Cuti, pseudônimo de Luiz Silva, é um dos mais engajados militantes da literatura afro-brasileira.

 Cuti:O poeta, ensaísta e escritor negro Cuti, pseudônimo de Luiz Silva, é um dos mais engajados militantes da literatura afro-brasileira. Nascido em Ourinhos, interior de São Paulo, em 31 de outubro de 1951.

Com o avanço das lutas contra o racismo, nas últimas décadas do século XX, os negros começaram a se tornar protagonistas das suas obras. Usando a palavra como forma de resistência, diversos escritores e poetas criaram uma produção diferenciada, com nuanças específicas, baseadas nos elementos culturais de origem africana e no resgate da dignidade. No livro Literatura negro-brasileira, quarto volume da Coleção Consciência em Debate, lançamento da Selo Negro Edições, o escritor e pesquisador Cuti, pseudônimo de Luiz Silva, analisa a participação do negro, como personagem, autor e leitor, na literatura brasileira.


Escritor profícuo e grande pesquisador, Cuti destaca os precursores e a nova geração dessa corrente – que alcançou um patamar significativo com os trinta anos de edição ininterrupta dos Cadernos Negros, coletânea anual de poemas e contos. “A literatura é alimento para o nosso imaginário, que se move o tempo todo, recebendo, produzindo e reproduzindo ideias, palavras, frases, imagens sobre o que somos como pessoa e povo”, revela o autor. Para ele, as palavras carregadas de emoções nutrem a dimensão interna de nosso ser. “Nossas relações inter-raciais também são mediadas pelo texto não referencial”, complementa. A obra cumpre, nessa dinâmica, o papel de trazer um deslocamento de perspectiva na superfície e na profundidade do texto ficcional e poético, estabelecendo uma formação discursiva dissonante no contexto hegemônico da ideologia racista que ainda vigora nos meios de comunicação brasileiros.
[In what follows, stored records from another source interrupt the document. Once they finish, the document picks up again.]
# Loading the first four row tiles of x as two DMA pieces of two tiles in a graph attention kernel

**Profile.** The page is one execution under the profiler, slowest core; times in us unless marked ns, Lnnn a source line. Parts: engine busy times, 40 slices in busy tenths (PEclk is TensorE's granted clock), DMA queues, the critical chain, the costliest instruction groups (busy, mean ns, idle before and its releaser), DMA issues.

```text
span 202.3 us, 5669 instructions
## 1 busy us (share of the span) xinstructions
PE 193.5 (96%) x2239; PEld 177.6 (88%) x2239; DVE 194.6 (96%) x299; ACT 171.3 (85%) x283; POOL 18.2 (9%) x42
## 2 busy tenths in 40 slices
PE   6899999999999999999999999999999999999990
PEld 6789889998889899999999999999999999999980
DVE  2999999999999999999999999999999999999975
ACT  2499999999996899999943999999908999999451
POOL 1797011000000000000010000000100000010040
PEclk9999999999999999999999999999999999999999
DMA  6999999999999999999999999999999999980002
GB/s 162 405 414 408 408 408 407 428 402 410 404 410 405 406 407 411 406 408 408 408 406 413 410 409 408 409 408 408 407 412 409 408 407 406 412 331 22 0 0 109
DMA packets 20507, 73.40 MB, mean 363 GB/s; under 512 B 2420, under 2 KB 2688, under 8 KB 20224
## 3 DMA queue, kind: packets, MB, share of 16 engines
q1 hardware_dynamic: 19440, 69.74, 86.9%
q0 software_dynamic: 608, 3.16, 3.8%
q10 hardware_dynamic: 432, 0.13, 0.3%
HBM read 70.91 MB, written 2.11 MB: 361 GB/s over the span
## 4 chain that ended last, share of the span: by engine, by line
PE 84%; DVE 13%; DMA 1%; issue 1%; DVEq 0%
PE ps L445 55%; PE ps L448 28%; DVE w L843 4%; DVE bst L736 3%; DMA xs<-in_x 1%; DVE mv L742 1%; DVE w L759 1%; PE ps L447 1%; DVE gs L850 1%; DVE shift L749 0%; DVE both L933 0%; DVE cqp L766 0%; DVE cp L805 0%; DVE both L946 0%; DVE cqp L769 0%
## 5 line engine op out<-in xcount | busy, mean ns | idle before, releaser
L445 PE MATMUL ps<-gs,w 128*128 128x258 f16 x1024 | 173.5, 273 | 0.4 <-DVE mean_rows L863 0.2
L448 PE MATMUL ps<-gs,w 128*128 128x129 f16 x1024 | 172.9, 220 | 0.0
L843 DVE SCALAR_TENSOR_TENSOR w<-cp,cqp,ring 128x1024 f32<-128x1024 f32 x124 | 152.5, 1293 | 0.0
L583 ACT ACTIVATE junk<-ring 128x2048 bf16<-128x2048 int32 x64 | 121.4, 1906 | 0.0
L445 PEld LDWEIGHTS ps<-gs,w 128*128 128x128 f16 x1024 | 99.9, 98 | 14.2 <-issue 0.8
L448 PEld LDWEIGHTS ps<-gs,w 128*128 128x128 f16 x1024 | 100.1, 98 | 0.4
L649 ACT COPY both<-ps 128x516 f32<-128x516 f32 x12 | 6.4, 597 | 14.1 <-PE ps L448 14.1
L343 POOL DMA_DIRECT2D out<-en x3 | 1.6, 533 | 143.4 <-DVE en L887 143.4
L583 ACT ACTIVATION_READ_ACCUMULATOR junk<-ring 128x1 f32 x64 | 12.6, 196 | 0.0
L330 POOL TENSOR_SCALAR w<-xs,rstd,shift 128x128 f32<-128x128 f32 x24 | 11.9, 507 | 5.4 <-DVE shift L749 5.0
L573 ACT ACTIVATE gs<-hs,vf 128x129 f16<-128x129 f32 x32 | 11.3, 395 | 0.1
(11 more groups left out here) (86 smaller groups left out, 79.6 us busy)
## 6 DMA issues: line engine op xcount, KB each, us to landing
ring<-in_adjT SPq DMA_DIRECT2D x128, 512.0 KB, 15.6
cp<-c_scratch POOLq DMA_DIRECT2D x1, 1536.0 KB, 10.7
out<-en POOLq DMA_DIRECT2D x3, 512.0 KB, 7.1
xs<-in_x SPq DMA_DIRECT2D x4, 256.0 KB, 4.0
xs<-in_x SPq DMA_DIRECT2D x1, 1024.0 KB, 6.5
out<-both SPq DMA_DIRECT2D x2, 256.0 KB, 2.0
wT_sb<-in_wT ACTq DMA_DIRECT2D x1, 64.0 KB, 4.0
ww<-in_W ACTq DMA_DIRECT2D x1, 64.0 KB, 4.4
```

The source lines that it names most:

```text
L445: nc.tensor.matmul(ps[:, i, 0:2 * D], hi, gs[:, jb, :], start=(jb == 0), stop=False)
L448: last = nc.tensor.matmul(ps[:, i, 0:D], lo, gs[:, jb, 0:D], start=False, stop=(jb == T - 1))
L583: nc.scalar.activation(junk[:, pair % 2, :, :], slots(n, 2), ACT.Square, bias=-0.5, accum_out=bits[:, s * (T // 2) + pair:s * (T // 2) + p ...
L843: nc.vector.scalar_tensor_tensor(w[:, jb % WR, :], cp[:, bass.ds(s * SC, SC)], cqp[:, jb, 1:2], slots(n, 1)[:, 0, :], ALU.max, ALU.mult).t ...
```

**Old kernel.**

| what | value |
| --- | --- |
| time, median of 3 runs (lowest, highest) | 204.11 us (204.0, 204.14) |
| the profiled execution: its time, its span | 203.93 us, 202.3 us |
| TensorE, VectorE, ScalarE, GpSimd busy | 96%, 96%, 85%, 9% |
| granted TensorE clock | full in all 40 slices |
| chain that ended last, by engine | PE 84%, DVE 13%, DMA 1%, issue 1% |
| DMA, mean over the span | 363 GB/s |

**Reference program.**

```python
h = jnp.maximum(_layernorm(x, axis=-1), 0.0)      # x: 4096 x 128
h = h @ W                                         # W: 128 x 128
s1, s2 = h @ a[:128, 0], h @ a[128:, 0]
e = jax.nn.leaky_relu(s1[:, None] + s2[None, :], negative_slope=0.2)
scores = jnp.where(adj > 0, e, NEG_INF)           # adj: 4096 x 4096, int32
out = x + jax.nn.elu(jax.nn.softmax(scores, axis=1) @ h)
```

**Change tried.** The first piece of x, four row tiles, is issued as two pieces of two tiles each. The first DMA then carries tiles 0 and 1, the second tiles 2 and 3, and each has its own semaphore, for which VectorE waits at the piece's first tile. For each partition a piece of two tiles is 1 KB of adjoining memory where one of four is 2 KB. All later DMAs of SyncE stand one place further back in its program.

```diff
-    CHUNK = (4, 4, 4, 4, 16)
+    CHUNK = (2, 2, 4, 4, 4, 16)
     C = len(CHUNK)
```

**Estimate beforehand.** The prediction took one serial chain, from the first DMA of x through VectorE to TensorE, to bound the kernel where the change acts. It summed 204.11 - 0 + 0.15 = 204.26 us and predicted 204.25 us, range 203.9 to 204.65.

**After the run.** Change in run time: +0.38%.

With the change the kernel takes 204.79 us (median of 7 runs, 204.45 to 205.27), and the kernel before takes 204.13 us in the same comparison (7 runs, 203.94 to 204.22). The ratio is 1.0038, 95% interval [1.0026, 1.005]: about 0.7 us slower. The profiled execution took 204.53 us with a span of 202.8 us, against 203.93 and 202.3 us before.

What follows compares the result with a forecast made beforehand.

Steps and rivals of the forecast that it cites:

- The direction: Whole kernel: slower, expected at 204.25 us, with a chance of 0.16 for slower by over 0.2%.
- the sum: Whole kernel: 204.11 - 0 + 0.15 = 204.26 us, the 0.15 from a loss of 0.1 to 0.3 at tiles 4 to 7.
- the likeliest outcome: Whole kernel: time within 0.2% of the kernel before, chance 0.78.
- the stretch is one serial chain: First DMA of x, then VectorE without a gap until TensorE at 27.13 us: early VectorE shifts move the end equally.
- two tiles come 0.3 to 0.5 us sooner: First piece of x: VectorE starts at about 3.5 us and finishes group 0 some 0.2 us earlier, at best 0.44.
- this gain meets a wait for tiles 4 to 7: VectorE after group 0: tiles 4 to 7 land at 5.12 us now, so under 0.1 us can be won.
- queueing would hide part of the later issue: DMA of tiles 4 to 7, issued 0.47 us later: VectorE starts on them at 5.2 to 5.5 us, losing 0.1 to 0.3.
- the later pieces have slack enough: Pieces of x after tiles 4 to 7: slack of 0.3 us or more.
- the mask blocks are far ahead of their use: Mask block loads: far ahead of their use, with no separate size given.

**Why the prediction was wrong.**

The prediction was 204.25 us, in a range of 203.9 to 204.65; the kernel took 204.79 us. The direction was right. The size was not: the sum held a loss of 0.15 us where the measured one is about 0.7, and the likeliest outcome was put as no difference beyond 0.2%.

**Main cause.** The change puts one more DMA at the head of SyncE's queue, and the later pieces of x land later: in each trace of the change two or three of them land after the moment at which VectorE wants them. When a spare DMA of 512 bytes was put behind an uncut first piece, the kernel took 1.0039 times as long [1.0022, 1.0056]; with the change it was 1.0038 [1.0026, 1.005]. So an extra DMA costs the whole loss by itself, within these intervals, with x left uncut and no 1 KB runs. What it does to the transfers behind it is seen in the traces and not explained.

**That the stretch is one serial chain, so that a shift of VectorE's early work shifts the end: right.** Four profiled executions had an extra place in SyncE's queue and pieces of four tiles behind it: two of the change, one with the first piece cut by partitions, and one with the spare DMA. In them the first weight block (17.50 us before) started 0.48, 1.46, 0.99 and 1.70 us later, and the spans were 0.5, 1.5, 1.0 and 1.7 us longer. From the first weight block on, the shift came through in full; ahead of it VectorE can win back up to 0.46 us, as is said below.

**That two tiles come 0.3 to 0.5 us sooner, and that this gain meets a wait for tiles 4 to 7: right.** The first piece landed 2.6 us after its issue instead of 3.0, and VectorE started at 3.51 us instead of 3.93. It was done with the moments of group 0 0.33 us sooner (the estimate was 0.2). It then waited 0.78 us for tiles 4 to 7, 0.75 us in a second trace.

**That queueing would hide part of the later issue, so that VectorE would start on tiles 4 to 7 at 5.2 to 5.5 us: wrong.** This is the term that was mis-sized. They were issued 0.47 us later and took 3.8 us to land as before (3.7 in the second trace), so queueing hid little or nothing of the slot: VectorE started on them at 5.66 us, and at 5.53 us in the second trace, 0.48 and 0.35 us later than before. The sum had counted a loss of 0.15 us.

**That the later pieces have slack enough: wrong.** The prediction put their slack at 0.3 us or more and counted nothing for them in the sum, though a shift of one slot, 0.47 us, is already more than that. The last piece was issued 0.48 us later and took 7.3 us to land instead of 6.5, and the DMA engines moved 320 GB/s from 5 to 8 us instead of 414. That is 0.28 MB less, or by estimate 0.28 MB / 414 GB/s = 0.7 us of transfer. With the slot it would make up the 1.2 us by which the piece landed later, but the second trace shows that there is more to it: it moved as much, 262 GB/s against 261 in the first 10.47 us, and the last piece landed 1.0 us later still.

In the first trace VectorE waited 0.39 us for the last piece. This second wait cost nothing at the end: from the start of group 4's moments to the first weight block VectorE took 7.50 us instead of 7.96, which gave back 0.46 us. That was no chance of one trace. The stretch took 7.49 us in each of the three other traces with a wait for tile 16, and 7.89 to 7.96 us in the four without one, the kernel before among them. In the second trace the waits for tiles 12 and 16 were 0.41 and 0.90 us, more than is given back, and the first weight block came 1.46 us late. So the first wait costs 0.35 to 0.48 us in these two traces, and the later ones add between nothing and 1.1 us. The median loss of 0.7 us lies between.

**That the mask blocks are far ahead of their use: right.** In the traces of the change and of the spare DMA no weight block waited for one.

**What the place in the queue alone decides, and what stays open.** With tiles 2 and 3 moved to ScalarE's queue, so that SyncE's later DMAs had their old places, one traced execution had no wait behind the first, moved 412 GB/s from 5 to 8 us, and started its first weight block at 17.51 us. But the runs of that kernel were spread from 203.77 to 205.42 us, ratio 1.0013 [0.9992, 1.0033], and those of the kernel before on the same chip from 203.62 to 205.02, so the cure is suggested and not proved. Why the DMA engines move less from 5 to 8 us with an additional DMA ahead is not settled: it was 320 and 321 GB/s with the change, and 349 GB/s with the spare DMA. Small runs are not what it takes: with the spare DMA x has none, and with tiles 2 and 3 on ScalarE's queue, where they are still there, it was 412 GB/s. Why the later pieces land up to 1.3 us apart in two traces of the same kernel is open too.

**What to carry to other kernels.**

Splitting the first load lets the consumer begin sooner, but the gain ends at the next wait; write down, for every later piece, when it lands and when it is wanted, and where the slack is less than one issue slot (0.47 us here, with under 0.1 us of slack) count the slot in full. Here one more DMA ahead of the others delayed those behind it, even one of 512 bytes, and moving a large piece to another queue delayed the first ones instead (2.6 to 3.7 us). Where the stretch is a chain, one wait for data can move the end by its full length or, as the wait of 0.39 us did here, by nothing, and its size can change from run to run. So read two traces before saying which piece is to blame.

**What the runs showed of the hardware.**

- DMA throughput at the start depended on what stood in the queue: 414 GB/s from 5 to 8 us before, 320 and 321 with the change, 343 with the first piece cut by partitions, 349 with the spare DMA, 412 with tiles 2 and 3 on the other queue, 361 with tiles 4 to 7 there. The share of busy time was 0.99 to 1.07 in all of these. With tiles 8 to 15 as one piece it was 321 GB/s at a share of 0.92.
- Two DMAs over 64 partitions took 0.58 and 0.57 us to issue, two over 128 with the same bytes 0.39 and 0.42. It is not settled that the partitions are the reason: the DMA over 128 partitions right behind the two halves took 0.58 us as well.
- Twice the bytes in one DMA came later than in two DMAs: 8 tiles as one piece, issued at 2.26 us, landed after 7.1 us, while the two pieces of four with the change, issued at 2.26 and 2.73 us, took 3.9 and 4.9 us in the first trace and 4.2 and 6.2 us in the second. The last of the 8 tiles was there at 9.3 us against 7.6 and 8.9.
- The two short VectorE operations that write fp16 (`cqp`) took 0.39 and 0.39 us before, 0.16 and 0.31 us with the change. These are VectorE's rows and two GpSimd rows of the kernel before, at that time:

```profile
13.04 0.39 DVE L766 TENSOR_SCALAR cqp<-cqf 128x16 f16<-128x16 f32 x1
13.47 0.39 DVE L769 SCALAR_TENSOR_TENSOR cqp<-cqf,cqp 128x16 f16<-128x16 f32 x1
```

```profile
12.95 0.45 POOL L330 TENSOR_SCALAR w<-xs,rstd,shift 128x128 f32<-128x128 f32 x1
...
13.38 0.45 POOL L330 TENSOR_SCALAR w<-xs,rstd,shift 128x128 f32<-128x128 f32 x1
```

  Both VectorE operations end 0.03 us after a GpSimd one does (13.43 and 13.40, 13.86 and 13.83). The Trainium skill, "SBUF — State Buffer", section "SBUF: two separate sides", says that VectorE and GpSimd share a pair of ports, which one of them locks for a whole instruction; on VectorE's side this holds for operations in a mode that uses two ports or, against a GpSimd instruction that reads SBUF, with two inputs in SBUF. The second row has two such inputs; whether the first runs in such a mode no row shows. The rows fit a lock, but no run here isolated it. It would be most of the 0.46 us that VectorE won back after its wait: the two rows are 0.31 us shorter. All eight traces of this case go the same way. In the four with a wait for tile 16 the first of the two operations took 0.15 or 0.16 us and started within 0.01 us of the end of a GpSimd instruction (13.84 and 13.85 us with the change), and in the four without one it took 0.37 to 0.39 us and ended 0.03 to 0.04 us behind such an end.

 Cuti é  um dos mais engajados militantes da literatura afro-brasileira. Formou-se em Letras (Português–Francês) pela Universidade de São Paulo em 1980 e pós-graduou-se em Teoria da Literatura no Instituto de Estudos da Linguagem (Unicamp). Autor de livros como Poemas da Carapinha e Batuque de Tocaia (edição do autor), foi um dos fundadores e membro do Quilombhoje Literatura — grupo paulistano de escritores surgido em 1980 e dedicado a discutir e aprofundar a experiência afro-brasileira na literatura — e um dos criadores e mantenedores da série Cadernos Negros, “nascida no bojo de um incipiente movimento que pretendia dar continuidade à histórica epopéia de uma imprensa negra”.
“Democracia racial é uma camisa de força da literatura negra.” O poeta e militante negro Luiz Silva, o Cuti, diz que a falsa idéia da boa convivência faz parte da ideologia racista.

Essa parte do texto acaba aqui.